%%

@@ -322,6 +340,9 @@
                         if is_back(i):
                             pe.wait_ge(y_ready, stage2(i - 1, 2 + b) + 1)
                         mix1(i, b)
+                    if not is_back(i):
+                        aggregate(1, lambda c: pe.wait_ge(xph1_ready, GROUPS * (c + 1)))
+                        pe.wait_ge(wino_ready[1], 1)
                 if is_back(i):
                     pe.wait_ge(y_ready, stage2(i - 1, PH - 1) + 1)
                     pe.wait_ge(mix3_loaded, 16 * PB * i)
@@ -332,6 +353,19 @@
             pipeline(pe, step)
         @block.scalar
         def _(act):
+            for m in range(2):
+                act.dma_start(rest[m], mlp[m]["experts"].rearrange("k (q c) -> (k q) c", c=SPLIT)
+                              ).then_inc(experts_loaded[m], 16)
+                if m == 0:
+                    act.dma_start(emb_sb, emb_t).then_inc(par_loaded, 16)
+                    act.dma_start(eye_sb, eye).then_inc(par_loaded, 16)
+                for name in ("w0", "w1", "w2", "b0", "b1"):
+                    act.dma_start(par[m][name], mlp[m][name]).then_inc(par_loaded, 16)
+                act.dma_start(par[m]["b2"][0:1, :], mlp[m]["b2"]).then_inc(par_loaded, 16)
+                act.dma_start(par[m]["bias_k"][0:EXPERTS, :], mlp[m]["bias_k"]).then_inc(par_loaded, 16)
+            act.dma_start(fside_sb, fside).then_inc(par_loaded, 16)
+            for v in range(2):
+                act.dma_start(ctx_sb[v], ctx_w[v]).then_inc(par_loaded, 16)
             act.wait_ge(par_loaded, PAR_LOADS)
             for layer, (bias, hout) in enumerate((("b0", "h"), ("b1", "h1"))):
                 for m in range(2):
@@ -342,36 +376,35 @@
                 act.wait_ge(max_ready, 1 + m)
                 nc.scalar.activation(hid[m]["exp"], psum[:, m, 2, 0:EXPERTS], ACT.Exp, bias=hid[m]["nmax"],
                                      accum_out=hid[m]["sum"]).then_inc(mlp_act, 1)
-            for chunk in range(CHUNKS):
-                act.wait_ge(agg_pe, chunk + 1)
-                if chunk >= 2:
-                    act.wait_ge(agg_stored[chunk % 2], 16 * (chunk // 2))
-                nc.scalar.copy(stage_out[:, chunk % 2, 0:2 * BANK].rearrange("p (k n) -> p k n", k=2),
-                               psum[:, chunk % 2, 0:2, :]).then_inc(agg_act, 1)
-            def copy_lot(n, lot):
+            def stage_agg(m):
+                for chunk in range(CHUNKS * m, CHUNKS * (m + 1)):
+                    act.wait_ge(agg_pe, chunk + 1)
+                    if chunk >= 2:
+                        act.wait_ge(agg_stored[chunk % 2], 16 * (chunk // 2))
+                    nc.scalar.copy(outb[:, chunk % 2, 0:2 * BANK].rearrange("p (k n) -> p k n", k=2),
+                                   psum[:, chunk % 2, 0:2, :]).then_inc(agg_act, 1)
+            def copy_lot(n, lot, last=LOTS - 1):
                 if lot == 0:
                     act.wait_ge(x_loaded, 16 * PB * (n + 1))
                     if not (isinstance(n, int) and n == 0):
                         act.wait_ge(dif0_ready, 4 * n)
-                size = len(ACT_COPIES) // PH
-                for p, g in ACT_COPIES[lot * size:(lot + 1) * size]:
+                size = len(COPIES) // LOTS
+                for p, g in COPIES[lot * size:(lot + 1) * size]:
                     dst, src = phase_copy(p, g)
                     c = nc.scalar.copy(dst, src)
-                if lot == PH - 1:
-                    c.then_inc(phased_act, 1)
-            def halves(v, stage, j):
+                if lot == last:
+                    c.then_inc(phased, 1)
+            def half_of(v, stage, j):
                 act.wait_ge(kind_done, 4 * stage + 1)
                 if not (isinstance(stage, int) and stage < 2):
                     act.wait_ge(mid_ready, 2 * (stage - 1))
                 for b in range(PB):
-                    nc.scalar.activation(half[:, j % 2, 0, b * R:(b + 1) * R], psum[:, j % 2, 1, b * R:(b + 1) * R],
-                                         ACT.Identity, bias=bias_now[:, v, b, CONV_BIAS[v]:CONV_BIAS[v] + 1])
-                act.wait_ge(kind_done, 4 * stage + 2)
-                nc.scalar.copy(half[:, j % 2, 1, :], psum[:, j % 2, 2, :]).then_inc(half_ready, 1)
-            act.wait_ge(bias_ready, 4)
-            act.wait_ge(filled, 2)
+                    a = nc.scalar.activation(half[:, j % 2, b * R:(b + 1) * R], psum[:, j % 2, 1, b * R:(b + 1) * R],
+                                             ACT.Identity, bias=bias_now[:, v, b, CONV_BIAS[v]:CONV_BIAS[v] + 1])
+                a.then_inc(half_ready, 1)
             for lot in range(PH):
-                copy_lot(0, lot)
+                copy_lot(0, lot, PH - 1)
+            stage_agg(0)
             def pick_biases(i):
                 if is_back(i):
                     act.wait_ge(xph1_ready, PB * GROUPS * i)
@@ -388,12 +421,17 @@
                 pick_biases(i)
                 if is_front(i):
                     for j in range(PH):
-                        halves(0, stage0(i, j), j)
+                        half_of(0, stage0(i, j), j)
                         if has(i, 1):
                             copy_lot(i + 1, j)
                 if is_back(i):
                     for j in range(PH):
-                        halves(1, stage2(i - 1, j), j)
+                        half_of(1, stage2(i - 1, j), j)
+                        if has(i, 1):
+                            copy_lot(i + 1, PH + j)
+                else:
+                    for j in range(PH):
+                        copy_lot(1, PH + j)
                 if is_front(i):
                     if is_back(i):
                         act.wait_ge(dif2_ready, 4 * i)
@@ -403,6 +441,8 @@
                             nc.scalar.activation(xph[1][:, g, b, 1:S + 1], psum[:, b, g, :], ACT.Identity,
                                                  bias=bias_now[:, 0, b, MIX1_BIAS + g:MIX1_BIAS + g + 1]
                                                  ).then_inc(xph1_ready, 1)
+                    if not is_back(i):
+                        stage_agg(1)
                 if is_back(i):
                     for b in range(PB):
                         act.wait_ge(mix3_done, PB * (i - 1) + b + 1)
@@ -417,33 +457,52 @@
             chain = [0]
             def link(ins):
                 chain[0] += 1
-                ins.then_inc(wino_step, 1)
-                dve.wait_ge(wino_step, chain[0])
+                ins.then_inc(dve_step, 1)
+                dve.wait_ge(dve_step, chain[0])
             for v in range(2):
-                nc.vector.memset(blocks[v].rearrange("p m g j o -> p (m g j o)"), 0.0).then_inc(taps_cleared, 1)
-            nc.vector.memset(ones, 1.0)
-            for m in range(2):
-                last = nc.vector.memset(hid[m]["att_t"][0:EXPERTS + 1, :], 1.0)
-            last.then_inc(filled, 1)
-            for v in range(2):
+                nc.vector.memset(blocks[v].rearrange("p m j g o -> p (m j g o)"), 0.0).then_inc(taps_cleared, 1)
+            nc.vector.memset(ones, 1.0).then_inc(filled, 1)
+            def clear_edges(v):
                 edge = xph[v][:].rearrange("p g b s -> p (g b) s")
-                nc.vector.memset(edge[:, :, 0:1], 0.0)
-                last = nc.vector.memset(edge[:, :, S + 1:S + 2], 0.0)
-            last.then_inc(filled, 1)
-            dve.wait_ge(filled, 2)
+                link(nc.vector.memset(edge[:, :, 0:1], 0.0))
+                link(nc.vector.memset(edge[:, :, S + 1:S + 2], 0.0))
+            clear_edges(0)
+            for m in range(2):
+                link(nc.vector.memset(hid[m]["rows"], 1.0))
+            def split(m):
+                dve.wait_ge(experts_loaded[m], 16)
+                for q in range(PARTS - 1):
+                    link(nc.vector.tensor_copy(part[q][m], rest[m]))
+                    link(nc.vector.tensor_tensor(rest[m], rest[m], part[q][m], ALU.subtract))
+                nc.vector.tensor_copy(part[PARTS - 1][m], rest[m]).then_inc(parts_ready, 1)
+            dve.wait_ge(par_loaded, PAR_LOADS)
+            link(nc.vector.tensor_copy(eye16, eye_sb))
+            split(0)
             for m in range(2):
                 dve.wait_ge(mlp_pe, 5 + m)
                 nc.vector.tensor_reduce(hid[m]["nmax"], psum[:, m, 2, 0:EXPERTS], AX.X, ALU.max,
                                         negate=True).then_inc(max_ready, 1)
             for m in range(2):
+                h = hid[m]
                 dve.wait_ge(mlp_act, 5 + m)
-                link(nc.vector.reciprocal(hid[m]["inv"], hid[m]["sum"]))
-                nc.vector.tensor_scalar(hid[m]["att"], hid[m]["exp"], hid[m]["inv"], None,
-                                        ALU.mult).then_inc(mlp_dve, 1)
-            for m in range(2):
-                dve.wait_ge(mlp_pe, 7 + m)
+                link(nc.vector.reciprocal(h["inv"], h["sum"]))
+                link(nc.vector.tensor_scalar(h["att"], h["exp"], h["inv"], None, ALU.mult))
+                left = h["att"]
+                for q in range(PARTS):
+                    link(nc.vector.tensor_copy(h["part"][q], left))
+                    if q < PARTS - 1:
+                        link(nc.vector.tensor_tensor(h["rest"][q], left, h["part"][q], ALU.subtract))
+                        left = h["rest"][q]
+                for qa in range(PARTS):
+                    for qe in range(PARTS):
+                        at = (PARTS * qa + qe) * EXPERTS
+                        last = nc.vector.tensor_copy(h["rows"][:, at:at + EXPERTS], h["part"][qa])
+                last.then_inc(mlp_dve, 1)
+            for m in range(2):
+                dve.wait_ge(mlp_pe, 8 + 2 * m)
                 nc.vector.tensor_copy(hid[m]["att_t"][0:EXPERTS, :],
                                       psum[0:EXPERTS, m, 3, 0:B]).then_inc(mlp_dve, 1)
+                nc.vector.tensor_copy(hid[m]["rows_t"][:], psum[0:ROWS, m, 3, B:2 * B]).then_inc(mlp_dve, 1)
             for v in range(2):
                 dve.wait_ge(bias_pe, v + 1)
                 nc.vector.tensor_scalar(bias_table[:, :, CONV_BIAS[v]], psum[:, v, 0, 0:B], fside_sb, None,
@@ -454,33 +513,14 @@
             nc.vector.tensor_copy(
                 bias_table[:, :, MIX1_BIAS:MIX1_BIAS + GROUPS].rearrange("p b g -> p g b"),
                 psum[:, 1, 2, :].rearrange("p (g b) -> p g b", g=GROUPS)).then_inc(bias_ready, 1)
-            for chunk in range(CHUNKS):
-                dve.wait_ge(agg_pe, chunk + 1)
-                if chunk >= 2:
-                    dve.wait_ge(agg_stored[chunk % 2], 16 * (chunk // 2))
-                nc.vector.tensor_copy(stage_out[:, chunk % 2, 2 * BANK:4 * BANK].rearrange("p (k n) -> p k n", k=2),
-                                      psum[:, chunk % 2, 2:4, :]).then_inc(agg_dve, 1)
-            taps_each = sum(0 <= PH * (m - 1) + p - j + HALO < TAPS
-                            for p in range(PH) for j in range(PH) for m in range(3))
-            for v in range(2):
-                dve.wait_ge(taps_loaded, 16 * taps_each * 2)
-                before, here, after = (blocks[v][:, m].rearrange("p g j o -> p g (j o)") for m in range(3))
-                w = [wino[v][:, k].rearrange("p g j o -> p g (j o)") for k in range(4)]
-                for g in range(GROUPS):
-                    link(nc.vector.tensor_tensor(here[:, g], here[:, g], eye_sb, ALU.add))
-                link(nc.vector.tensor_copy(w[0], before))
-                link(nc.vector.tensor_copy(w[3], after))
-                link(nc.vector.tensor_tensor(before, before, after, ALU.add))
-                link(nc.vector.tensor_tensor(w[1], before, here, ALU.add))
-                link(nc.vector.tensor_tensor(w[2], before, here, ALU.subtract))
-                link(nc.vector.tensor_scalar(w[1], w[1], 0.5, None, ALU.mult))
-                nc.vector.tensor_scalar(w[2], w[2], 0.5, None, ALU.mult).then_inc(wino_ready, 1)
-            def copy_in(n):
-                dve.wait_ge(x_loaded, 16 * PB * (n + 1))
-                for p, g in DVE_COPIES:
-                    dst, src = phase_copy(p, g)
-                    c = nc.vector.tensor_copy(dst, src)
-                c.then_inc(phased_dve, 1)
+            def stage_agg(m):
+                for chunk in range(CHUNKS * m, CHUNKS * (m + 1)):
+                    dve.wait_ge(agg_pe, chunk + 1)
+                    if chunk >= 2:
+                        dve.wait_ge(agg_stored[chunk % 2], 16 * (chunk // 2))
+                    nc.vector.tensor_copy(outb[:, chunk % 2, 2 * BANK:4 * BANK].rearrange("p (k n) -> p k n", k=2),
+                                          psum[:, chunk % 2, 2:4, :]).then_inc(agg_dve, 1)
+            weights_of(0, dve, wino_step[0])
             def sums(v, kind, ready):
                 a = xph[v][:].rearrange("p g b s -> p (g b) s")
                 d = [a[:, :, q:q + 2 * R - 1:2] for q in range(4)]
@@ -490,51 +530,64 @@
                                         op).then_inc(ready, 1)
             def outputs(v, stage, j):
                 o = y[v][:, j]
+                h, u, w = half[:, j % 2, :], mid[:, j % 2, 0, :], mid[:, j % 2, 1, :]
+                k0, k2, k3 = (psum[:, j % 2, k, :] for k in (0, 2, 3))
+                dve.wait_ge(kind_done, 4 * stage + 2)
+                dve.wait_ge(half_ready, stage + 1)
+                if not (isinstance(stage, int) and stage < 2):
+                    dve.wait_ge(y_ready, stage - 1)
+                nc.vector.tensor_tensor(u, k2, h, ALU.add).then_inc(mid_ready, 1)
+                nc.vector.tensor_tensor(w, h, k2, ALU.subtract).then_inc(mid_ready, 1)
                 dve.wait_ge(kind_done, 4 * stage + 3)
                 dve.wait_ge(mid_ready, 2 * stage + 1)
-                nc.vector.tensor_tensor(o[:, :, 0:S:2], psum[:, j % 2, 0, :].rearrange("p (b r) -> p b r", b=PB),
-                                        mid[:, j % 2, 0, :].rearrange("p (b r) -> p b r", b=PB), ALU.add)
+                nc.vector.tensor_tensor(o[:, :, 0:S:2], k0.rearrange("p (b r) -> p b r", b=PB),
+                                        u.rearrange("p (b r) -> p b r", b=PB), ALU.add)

%%

[What you will do]
The reply should hold only how many lines in the material include the word "filled".

[Answer to this exercise]
5